Usage#

This page summarises the public Python API and the command-line interface. For a full walk-through, see Getting started.

Python API#

Core imports:

from spectoprep import (
    PipelineOptimizer,
    OptimizedRidgeCV,
    SpectroPrepPlotter,
    configure_logging,
    get_logger,
)

PipelineOptimizer#

PipelineOptimizer is the main entry point.

  1. Supply training spectra X_train (n_samples × n_wavelengths) and targets y_train.

  2. Optionally pass groups so replicates from the same sample stay in the same CV fold.

  3. Choose preprocessing candidates and a CV strategy.

  4. Call bayesian_optimize().

  5. Inspect results with summarize_optimization() or get_best_pipeline_predictions().

optimizer = PipelineOptimizer(
    X_train=X_train,
    y_train=y_train,
    groups=groups,
    preprocessing_steps=["msc", "savgol", "detrend", "snv", "scaler"],
    cv_method="group_kfold",   # or group_shuffle_split / leave_p_group_out
    n_splits=5,
    max_pipeline_length=2,
    allowed_preprocess_combinations=[1, 2],
    log_level="INFO",
)

best_params, best_pipeline = optimizer.bayesian_optimize(
    init_points=25,
    n_iter=200,
    acquisition_function="ei",
)

summary = optimizer.summarize_optimization()
preds, rmse, r2 = optimizer.get_best_pipeline_predictions(best_pipeline)

Important design notes#

  • The final estimator is always OptimizedRidgeCV. The ridge penalty is selected inside each objective evaluation; there is no ridge_alpha hyperparameter in the Bayesian search space.

  • The Bayesian objective scores training-fold CV only.

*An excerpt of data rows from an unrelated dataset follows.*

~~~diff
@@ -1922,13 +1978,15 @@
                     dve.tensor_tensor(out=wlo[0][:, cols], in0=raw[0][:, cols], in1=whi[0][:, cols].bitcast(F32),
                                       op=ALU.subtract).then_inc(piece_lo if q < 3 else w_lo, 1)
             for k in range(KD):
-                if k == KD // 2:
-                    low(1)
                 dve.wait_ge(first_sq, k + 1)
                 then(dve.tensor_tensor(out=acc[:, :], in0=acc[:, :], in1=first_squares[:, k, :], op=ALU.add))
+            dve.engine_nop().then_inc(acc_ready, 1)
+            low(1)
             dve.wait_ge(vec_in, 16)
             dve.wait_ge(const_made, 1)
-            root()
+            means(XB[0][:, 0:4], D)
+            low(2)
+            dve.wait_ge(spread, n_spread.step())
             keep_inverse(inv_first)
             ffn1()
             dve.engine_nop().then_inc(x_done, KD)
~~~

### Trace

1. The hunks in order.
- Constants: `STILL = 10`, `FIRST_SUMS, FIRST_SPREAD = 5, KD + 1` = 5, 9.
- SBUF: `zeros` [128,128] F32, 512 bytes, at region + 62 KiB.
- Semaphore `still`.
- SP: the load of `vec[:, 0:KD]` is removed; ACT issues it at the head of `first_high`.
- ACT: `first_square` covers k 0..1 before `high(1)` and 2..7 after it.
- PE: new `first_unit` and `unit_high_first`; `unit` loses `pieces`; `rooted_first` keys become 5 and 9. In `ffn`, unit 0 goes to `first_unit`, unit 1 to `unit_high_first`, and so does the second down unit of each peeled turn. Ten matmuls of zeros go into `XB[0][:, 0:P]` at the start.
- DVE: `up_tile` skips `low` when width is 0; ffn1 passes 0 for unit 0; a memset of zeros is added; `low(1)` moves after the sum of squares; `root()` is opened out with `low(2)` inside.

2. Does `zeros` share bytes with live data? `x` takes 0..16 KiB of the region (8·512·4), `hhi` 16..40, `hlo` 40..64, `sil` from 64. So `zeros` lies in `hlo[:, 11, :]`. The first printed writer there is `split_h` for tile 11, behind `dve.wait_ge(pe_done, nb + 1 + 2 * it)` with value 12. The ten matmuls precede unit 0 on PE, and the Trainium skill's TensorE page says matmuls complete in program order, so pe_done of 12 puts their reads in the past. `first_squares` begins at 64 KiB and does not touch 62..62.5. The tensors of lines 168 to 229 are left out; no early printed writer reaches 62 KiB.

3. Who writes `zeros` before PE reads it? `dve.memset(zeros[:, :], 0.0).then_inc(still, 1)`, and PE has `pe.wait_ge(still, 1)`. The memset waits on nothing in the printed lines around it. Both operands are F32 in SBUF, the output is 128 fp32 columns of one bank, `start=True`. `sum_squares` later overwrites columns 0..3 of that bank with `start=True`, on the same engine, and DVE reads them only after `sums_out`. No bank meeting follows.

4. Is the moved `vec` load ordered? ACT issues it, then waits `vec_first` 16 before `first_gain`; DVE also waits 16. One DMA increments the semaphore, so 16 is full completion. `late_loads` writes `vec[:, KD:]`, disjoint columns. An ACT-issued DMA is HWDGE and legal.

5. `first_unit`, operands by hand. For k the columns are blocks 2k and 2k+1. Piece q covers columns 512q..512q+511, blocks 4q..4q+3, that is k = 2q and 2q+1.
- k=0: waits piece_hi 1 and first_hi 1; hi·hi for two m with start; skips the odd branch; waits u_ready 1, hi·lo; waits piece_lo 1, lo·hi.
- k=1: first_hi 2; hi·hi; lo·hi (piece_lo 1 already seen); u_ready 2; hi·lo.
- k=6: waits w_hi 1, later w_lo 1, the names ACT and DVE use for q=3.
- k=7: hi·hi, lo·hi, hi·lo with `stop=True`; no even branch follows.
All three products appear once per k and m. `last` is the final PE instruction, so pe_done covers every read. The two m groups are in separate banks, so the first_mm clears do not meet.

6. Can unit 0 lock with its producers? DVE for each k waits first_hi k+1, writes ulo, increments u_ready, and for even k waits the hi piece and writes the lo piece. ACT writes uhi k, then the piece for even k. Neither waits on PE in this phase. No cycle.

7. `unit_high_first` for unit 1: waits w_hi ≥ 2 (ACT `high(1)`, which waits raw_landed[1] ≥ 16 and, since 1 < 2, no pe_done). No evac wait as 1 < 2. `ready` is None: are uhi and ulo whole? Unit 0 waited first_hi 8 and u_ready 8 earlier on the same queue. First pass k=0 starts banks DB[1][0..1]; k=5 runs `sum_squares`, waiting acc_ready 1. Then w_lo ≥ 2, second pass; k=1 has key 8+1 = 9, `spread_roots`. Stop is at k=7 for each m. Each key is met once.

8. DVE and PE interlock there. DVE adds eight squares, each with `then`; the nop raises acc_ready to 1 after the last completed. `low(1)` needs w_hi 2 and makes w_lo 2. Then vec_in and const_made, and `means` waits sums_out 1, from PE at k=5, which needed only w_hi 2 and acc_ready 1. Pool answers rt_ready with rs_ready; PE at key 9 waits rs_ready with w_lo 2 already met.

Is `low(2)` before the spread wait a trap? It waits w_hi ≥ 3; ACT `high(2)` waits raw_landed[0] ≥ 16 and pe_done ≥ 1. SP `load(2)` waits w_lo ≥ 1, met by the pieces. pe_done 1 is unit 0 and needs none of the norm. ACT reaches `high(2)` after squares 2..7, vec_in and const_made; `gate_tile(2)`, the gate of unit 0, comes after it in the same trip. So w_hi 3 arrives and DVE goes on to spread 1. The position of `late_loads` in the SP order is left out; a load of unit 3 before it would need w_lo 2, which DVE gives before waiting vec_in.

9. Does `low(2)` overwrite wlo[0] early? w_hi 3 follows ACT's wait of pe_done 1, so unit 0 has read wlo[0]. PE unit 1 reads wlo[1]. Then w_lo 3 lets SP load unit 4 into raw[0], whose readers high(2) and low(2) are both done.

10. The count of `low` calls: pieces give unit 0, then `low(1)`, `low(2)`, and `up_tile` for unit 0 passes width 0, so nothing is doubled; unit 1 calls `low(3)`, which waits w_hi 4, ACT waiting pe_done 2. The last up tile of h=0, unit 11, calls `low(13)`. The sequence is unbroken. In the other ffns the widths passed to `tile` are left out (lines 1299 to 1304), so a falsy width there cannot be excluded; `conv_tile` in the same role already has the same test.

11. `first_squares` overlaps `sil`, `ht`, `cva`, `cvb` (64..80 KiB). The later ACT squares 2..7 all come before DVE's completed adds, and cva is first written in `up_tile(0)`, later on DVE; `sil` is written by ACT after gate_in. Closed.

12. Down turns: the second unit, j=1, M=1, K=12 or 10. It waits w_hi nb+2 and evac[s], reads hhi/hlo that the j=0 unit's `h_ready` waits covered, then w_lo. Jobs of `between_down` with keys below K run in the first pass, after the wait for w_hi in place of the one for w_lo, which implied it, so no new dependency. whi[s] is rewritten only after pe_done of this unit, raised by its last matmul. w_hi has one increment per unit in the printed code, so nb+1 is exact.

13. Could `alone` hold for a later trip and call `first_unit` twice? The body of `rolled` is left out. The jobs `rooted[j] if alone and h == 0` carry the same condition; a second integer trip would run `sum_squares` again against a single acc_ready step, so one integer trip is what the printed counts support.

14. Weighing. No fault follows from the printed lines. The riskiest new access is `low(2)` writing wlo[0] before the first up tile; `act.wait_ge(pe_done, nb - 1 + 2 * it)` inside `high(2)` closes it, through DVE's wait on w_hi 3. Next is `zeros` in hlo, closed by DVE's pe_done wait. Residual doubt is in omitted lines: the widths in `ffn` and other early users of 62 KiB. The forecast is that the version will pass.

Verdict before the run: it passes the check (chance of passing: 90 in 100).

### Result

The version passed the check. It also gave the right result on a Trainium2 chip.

Held-out X_test / y_test are used for reporting after optimization, not for selecting the pipeline (avoids test leakage).

  • Incompatible transforms (for example multiple scatter corrections) are filtered via configuration in spectoprep.pipeline.config.

Cross-validation strategies#

cv_method

Behaviour

group_kfold

Deterministic GroupKFold

group_shuffle_split

Random GroupShuffleSplit

leave_p_group_out

LeavePGroupsOut

If groups is omitted, each sample becomes its own group.

Preprocessing catalogue#

Call the CLI or inspect spectoprep.pipeline.config.AVAILABLE_STEPS. Common keys include msc, emsc, snv, savgol, detrend, als, scaler, robust_scaler, meancn, pca, and select_k_best.

Logging#

SpectoPrep uses structlog. Library imports do not configure logging; the optimizer and CLI call configure_logging() at entry:

from spectoprep import configure_logging, get_logger

configure_logging(level="DEBUG", json_logs=False)
log = get_logger("my_app")
log.info("run_started", n_samples=X_train.shape[0])

Command-line interface#

After installation the spectoprep console script is available:

$ spectoprep version
$ spectoprep info
$ spectoprep --log-level DEBUG --json-logs info

Command

Description

version

Print the installed package version

info

List registered preprocessing transforms

Visualization#

SpectroPrepPlotter is the supported way to inspect runs. Typical post-optimisation workflow:

SpectroPrepPlotter.set_style()
SpectroPrepPlotter.plot_spectra(wavelengths, X_train[:20])
SpectroPrepPlotter.plot_preprocessing_comparison(
    wavelengths, X_train, {"prep": X_prep}, sample_indices=[0, 1]
)
SpectroPrepPlotter.plot_prediction_scatter(y_true, y_pred)
SpectroPrepPlotter.plot_optimization_progress(optimizer)
SpectroPrepPlotter.plot_optimization_results(optimizer, top_n=5)

Every method accepts an optional save_path to write a PNG. Full signatures are in Visualization. A self-contained demo is examples/plotting_demo.py.